(Records from a dataset)
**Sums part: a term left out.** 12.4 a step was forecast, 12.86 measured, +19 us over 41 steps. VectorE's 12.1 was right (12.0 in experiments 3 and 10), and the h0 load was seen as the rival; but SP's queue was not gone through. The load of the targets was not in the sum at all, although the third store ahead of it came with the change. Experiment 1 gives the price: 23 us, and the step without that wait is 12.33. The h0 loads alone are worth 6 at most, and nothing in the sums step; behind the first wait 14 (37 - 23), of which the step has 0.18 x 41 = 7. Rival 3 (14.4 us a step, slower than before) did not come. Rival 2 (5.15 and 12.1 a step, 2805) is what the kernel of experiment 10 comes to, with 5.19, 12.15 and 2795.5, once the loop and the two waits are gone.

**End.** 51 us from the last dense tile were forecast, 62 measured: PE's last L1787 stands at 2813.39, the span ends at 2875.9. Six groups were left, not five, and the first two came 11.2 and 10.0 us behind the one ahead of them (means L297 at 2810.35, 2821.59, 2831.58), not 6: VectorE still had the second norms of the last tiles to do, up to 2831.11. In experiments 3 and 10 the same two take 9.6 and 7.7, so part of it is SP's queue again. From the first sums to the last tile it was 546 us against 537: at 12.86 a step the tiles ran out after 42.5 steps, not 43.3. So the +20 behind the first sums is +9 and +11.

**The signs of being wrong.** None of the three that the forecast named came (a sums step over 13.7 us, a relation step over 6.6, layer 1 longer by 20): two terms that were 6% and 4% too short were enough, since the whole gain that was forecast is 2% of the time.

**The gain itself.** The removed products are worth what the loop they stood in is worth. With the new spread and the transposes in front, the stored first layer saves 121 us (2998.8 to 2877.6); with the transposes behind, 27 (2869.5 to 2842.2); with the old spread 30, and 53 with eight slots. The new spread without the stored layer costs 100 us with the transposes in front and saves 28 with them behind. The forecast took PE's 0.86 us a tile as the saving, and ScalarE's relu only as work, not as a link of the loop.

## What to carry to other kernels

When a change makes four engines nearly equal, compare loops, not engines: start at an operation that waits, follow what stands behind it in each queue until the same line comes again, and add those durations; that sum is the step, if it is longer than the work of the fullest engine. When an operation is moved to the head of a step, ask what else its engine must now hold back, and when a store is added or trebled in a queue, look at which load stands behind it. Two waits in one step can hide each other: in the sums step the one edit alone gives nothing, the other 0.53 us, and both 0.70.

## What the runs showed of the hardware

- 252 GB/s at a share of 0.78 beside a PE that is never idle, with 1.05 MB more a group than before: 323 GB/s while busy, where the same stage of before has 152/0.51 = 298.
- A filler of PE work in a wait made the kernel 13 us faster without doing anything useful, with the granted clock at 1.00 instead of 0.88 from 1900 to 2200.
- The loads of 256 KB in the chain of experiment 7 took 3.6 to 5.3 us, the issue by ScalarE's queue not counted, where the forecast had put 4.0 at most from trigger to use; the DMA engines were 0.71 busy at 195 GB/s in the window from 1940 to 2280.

* WORK ITEM: Every line above must be reproduced exactly as it stands.

* THE ANSWER:
**Sums part: a term left out.** 12.4 a step was forecast, 12.86 measured, +19 us over 41 steps. VectorE's 12.1 was right (12.0 in experiments 3 and 10), and the h0 load was seen as the rival; but SP's queue was not gone through. The load of the targets was not in the sum at all, although the third store ahead of it came with the change. Experiment 1 gives the price: 23 us, and the step without that wait is 12.33. The h0 loads alone are worth 6 at most, and nothing in the sums step; behind the first wait 14 (37 - 23), of which the step has 0.18 x 41 = 7. Rival 3 (14.4 us a step, slower than before) did not come. Rival 2 (5.15 and 12.1 a step, 2805) is what the kernel of experiment 10 comes to, with 5.19, 12.15 and 2795.5, once the loop and the two waits are gone.

**End.** 51 us from the last dense tile were forecast, 62 measured: PE's last L1787 stands at 2813.39, the span ends at 2875.9. Six groups were left, not five, and the first two came 11.2 and 10.0 us behind the one ahead of them (means L297 at 2810.35, 2821.59, 2831.58), not 6: VectorE still had the second norms of the last tiles to do, up to 2831.11. In experiments 3 and 10 the same two take 9.6 and 7.7, so part of it is SP's queue again. From the first sums to the last tile it was 546 us against 537: at 12.86 a step the tiles ran out after 42.5 steps, not 43.3. So the +20 behind the first sums is +9 and +11.

**The signs of being wrong.** None of the three that the forecast named came (a sums step over 13.7 us, a relation step over 6.6, layer 1 longer by 20): two terms that were 6% and 4% too short were enough, since the whole gain that was forecast is 2% of the time.

**The gain itself.** The removed products are worth what the loop they stood in is worth. With the new spread and the transposes in front, the stored first layer saves 121 us (2998.8 to 2877.6); with the transposes behind, 27 (2869.5 to 2842.2); with the old spread 30, and 53 with eight slots. The new spread without the stored layer costs 100 us with the transposes in front and saves 28 with them behind. The forecast took PE's 0.86 us a tile as the saving, and ScalarE's relu only as work, not as a link of the loop.

## What to carry to other kernels

When a change makes four engines nearly equal, compare loops, not engines: start at an operation that waits, follow what stands behind it in each queue until the same line comes again, and add those durations; that sum is the step, if it is longer than the work of the fullest engine. When an operation is moved to the head of a step, ask what else its engine must now hold back, and when a store is added or trebled in a queue, look at which load stands behind it. Two waits in one step can hide each other: in the sums step the one edit alone gives nothing, the other 0.53 us, and both 0.70.

## What the runs showed of the hardware

- 252 GB/s at a share of 0.78 beside a PE that is never idle, with 1.05 MB more a group than before: 323 GB/s while busy, where the same stage of before has 152/0.51 = 298.
- A filler of PE work in a wait made the kernel 13 us faster without doing anything useful, with the granted clock at 1.00 instead of 0.88 from 1900 to 2200.
- The loads of 256 KB in the chain of experiment 7 took 3.6 to 5.3 us, the issue by ScalarE's queue not counted, where the forecast had put 4.0 at most from trigger to use; the DMA engines were 0.71 busy at 195 GB/s in the window from 1940 to 2280.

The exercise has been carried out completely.